▸ Information shown
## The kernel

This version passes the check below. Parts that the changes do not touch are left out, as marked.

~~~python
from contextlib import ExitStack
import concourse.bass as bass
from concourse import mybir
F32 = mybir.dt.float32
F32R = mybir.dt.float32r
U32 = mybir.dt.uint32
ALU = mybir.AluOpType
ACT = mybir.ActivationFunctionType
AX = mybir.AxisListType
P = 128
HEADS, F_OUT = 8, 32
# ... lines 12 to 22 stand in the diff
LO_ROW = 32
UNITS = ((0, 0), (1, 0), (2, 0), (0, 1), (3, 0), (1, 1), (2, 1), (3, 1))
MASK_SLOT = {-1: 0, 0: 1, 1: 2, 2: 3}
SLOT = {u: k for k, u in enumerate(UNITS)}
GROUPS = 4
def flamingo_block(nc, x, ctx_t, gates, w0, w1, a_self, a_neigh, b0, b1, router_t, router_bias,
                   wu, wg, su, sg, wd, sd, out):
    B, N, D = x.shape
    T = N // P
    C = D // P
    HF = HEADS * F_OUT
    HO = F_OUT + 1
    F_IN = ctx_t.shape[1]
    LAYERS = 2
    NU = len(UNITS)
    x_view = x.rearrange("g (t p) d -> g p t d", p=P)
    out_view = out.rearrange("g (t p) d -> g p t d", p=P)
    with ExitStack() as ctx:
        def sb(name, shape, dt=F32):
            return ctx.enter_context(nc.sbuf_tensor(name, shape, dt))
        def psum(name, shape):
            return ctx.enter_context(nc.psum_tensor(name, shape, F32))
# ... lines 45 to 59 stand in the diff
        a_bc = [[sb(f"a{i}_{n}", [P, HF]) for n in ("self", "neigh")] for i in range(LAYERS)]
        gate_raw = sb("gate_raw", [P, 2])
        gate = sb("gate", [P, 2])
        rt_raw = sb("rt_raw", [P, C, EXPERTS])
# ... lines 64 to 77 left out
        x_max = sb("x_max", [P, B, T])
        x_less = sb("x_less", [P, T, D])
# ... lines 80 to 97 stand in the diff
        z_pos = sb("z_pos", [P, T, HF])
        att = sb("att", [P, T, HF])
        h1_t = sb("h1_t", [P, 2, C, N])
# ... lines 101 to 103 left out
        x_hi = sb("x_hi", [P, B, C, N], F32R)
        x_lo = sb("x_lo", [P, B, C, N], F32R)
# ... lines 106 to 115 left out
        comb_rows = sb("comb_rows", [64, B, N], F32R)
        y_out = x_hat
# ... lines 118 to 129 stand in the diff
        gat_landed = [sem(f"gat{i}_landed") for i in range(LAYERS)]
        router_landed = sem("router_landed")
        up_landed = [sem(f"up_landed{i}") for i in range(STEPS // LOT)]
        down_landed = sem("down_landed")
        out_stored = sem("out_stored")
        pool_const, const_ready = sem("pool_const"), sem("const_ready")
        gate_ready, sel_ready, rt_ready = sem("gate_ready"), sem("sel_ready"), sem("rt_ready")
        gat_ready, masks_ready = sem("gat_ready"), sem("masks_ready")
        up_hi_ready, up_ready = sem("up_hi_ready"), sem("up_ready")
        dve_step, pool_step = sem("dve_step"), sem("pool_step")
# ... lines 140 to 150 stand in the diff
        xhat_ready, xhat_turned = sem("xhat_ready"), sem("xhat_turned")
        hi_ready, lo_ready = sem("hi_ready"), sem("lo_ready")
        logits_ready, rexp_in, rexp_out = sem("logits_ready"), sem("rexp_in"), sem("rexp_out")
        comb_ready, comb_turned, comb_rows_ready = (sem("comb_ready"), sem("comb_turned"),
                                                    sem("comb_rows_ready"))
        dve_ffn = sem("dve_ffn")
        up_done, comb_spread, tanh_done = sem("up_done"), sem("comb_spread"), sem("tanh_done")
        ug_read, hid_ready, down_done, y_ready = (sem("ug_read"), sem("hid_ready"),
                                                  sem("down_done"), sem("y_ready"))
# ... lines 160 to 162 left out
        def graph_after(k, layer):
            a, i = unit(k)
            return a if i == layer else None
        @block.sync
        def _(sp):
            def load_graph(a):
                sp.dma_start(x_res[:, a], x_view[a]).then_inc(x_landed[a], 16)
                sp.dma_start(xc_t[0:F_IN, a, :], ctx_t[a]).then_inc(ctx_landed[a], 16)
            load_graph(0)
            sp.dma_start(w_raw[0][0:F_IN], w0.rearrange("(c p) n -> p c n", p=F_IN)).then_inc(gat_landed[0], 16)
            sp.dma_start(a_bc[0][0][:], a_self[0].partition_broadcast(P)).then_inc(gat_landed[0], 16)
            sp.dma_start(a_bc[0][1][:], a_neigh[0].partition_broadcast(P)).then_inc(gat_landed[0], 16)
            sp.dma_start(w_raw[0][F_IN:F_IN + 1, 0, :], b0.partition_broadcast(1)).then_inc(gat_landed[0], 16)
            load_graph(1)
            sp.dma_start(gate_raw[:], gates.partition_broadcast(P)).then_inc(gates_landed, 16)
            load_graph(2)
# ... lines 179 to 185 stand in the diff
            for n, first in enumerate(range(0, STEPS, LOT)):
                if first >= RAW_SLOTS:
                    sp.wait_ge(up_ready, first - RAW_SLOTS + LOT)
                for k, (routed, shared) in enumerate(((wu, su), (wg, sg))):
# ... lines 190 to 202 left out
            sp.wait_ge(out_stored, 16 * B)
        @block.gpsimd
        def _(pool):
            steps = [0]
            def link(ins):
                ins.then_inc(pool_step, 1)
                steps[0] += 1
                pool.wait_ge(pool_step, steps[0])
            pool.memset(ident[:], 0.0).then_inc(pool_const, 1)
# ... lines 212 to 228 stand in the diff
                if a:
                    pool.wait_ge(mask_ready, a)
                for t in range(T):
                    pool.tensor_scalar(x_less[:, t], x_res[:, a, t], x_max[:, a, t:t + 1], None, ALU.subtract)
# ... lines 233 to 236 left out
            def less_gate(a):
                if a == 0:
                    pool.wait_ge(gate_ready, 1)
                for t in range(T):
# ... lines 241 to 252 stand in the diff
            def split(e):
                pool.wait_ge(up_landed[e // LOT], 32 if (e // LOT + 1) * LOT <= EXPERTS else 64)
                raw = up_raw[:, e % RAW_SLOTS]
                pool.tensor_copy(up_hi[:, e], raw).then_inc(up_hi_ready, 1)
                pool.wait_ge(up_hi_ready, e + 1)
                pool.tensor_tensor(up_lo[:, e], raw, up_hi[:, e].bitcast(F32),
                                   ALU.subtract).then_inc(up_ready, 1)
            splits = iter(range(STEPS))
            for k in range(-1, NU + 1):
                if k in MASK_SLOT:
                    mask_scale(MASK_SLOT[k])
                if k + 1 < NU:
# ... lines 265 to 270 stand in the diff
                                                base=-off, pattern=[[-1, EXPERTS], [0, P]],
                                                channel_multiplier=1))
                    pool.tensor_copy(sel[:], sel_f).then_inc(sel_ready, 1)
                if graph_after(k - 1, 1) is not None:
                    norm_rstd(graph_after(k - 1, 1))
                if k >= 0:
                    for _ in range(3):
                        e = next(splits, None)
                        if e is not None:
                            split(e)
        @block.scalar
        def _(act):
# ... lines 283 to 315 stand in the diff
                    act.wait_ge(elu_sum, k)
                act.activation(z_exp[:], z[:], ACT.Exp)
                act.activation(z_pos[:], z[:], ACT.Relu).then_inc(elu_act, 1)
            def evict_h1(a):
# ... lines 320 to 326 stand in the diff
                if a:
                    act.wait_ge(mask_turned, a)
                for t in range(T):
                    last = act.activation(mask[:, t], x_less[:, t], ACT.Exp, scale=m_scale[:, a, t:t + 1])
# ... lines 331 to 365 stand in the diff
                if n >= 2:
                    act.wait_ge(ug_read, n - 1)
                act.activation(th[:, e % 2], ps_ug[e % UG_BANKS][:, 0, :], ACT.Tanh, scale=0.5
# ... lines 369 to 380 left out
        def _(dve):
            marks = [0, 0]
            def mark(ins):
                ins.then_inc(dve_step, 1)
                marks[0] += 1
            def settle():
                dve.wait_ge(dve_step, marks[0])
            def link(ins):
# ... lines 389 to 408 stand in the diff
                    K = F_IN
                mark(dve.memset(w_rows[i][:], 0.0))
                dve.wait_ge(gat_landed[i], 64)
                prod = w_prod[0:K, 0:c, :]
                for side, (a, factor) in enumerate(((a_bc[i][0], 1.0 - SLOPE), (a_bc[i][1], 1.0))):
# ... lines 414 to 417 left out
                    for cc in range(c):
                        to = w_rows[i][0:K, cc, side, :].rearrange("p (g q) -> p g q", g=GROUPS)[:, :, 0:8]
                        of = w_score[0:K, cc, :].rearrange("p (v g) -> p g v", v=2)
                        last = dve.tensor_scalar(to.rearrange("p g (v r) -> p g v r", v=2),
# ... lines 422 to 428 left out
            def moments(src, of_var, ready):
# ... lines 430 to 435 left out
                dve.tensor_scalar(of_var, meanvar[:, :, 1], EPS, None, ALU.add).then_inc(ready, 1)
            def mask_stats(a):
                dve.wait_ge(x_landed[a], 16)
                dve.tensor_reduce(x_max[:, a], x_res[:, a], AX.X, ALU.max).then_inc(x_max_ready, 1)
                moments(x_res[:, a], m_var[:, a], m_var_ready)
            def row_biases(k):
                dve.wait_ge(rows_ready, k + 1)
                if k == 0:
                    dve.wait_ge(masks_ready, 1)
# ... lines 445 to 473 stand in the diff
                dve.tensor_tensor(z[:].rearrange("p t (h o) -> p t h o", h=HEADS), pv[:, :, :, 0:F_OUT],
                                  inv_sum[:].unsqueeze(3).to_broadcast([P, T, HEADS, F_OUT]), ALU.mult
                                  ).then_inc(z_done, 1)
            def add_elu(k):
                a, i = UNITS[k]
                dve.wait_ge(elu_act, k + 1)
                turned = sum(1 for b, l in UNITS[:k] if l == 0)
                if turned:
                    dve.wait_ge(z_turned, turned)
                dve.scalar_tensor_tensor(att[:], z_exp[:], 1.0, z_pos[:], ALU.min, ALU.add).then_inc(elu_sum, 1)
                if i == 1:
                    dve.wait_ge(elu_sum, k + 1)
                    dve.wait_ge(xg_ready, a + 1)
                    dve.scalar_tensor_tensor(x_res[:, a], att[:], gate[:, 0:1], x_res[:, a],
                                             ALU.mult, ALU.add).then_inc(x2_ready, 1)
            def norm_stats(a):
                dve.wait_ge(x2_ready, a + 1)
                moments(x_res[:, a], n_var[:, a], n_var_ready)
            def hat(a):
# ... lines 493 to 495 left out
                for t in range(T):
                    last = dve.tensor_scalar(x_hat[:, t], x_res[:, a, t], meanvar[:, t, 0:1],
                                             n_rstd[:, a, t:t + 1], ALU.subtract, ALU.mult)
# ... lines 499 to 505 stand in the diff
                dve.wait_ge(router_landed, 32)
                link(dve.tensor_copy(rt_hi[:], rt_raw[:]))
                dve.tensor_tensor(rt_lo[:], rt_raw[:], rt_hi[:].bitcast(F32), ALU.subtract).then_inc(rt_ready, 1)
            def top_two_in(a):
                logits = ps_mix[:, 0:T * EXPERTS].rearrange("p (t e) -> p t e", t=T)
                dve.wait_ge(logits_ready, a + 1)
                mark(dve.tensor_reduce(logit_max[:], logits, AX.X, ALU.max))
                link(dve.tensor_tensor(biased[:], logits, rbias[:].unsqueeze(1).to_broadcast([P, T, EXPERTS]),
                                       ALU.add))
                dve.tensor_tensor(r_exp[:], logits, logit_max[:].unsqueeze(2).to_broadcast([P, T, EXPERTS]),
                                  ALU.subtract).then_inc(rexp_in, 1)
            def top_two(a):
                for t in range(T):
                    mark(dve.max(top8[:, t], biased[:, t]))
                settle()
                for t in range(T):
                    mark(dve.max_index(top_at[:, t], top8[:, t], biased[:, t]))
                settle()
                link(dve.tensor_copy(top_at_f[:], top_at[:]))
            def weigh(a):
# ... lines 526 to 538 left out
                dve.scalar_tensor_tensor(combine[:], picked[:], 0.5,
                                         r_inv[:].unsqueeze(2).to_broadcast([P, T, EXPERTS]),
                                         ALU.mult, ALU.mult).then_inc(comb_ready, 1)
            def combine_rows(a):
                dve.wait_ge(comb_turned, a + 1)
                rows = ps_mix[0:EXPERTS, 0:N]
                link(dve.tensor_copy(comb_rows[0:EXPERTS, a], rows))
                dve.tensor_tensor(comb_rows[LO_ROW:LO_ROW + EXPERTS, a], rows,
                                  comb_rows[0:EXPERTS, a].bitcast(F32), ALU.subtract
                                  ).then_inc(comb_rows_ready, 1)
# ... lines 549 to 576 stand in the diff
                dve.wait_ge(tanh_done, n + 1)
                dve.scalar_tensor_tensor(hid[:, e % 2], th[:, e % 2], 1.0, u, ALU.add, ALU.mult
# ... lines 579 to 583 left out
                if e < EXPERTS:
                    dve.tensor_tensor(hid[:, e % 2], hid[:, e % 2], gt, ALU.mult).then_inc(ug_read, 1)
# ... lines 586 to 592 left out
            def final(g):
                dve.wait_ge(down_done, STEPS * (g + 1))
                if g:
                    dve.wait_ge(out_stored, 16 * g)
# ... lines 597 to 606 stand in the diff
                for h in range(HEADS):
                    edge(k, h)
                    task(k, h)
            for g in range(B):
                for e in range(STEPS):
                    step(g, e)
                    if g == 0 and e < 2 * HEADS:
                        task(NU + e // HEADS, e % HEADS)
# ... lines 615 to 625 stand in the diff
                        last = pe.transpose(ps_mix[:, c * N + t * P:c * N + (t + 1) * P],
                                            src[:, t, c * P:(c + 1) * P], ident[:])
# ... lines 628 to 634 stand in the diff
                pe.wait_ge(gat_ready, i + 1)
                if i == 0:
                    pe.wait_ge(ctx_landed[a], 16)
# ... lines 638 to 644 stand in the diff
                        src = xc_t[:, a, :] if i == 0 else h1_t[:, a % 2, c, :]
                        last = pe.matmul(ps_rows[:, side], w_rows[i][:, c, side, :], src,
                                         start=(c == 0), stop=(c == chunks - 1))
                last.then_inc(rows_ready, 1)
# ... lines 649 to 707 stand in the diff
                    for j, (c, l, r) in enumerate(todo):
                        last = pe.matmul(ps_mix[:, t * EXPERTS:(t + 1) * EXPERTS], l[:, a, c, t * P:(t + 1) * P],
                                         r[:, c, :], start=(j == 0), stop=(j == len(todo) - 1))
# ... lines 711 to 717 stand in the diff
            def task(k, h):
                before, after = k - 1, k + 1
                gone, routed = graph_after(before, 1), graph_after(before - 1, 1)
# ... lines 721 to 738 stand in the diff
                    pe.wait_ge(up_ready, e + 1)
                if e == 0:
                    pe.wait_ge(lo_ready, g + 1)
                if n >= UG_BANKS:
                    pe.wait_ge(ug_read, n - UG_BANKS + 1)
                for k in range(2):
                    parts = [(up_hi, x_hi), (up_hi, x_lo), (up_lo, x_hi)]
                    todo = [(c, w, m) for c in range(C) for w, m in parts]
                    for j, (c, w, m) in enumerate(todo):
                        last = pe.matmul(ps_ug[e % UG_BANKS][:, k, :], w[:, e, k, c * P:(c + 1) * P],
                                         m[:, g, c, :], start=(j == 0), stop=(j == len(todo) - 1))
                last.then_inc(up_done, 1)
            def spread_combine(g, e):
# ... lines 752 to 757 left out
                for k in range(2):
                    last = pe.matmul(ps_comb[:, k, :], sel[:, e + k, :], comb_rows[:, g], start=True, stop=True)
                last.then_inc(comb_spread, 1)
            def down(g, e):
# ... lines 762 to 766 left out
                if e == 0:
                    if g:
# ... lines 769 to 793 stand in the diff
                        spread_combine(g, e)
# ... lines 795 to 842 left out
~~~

▸ Work request
With the line containing "pe.wait_ge(lo_ready, g +" as the first and the final line of the records as the last, copy that span exactly and nothing more.

▸ Exercise answer
                    pe.wait_ge(lo_ready, g + 1)
                if n >= UG_BANKS:
                    pe.wait_ge(ug_read, n - UG_BANKS + 1)
                for k in range(2):
                    parts = [(up_hi, x_hi), (up_hi, x_lo), (up_lo, x_hi)]
                    todo = [(c, w, m) for c in range(C) for w, m in parts]
                    for j, (c, w, m) in enumerate(todo):
                        last = pe.matmul(ps_ug[e % UG_BANKS][:, k, :], w[:, e, k, c * P:(c + 1) * P],
                                         m[:, g, c, :], start=(j == 0), stop=(j == len(todo) - 1))
                last.then_inc(up_done, 1)
            def spread_combine(g, e):
# ... lines 752 to 757 left out
                for k in range(2):
                    last = pe.matmul(ps_comb[:, k, :], sel[:, e + k, :], comb_rows[:, g], start=True, stop=True)
                last.then_inc(comb_spread, 1)
            def down(g, e):
# ... lines 762 to 766 left out
                if e == 0:
                    if g:
# ... lines 769 to 793 stand in the diff
                        spread_combine(g, e)
# ... lines 795 to 842 left out
~~~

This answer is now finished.